Records from a data source
_ _ _ _ _
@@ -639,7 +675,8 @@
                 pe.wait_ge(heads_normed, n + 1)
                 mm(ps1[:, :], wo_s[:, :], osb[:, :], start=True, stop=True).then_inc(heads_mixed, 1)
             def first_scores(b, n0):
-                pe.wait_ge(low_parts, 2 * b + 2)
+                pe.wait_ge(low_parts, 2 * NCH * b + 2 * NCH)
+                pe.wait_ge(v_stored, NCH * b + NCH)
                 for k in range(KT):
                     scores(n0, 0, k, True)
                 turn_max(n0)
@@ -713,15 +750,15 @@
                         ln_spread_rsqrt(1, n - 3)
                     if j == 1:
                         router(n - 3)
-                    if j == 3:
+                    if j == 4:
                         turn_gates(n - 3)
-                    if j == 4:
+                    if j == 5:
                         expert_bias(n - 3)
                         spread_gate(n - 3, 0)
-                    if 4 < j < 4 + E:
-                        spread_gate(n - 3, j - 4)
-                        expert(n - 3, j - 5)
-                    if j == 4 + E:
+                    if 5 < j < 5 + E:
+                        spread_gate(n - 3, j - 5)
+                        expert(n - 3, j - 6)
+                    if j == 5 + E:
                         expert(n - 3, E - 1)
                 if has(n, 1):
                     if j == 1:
_ _ _ _ _
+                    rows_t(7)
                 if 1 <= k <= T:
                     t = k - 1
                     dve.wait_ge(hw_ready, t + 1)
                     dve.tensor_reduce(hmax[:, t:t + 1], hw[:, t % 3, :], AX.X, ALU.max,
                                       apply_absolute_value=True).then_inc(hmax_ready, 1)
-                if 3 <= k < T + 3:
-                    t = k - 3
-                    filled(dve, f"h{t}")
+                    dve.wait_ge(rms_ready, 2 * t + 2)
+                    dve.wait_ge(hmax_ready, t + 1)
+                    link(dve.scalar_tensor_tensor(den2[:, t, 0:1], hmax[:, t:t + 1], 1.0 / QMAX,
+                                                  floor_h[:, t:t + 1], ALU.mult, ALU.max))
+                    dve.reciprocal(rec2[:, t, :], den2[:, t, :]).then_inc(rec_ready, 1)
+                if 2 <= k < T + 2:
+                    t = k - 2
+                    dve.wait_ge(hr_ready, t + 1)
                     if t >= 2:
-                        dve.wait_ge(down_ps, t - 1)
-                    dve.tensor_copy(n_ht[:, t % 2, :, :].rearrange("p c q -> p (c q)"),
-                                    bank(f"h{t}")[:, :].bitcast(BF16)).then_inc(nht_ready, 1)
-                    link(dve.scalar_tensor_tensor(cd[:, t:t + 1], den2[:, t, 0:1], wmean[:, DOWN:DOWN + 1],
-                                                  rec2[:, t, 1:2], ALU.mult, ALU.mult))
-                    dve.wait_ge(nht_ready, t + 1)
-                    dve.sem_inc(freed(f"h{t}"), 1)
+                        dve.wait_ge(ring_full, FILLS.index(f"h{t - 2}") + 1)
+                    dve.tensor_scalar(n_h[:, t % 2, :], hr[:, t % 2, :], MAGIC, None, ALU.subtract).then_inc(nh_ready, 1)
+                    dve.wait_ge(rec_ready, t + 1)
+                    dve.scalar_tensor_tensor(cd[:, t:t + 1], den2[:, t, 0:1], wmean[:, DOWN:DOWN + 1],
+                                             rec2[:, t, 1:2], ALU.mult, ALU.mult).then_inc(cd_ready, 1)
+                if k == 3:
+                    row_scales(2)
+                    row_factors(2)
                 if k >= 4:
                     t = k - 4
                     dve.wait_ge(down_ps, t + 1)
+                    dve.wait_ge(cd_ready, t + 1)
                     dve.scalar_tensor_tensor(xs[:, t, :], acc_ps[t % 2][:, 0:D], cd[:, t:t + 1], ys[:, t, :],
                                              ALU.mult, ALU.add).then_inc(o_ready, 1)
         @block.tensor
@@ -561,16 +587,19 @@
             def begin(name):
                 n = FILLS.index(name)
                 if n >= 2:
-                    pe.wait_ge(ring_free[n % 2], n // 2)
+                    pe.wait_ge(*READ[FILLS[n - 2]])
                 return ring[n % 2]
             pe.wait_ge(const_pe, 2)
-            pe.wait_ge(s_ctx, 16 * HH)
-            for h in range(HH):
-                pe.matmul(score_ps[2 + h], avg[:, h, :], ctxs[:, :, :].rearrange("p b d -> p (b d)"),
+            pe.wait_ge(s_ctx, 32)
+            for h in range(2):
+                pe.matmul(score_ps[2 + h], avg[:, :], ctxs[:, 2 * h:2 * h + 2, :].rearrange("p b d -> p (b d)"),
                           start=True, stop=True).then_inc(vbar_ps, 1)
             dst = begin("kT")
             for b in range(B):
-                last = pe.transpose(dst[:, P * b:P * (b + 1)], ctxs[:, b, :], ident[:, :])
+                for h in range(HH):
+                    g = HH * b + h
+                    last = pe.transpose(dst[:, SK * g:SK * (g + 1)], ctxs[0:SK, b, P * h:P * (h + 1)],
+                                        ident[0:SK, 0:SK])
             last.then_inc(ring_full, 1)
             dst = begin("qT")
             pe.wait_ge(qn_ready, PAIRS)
_ _ _ _ _
Your task is to restate, word for word, only those lines above that fall between the line holding "g = HH * b + h" and the line holding "pe.wait_ge(qn_ready, PAIRS)", inclusive.

+                    g = HH * b + h
+                    last = pe.transpose(dst[:, SK * g:SK * (g + 1)], ctxs[0:SK, b, P * h:P * (h + 1)],
+                                        ident[0:SK, 0:SK])
             last.then_inc(ring_full, 1)
             dst = begin("qT")
             pe.wait_ge(qn_ready, PAIRS)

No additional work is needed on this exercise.